Application security, Threat Management

BEC scammers leverage email auto-forward rules to intersect financial transactions

The FBI this week made public a private industry notification warning that business email compromise (BEC) scammers are exploiting web-based email clients' auto-forwarding rules to secretly gather intel on their targets and also hide their fraudulent communications.

Moreover, if organizations fail to sync their web-based email clients with their desktop-based clients, this suspicious activity may go unnoticed by infosec personnel.

According to the alert, scammers who are able to obtain and compromise the email credentials of an employee can then alter the auto-forwarding rules of the victim's web-based client to send any inbound communications to their own attacker-controlled email addresses.

They can even configure the settings so that only emails featuring certain message attributes or keywords (like "receipt" or "payment") will be forwarded to them.

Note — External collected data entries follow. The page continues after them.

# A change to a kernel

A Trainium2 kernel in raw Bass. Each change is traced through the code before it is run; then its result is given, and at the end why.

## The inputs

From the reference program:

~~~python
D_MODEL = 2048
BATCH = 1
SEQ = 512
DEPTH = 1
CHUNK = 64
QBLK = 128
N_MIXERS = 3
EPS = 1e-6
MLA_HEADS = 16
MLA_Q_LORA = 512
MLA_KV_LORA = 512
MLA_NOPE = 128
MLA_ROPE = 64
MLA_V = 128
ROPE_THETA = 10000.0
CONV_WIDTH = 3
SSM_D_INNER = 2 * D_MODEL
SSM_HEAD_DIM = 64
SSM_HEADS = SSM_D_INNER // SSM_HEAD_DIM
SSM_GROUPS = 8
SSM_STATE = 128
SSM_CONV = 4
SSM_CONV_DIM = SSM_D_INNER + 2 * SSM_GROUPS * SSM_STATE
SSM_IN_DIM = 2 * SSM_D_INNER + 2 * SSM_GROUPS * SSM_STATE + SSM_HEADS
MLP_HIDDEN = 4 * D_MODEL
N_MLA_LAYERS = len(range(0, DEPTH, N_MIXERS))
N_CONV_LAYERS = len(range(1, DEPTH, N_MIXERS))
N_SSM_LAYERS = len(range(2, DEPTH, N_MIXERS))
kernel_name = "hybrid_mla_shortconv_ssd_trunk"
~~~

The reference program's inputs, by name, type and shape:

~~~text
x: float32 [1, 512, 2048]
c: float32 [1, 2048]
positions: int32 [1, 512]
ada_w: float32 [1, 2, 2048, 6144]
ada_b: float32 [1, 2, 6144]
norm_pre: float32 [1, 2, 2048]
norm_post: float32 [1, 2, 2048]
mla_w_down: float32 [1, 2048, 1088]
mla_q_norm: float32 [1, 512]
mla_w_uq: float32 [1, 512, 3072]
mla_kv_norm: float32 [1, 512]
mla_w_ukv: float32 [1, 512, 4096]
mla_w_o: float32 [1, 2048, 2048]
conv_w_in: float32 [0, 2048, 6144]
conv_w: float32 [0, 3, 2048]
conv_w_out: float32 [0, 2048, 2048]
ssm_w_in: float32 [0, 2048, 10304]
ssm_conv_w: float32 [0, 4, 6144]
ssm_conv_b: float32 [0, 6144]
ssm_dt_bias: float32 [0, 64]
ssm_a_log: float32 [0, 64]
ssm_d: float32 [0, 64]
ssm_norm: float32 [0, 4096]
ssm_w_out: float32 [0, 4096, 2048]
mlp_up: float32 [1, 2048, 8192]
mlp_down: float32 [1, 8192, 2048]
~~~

Such emails would likely contain solid intelligence, including what colleagues, vendors or partners the compromised employee is actively working with, as well as payment and bank account information.

“For example, if there is a DocuSign attachment, those can be forwarded to a [malicious] third party,” said Chris Morales, head of security analytic at Vectra. “In this way, the attack is passive and harvesting information without having to perform any form of active monitoring. This reduces the chance of detection to find the attack as there is nothing malicious installed and only the behavior of forwarding is occurring.”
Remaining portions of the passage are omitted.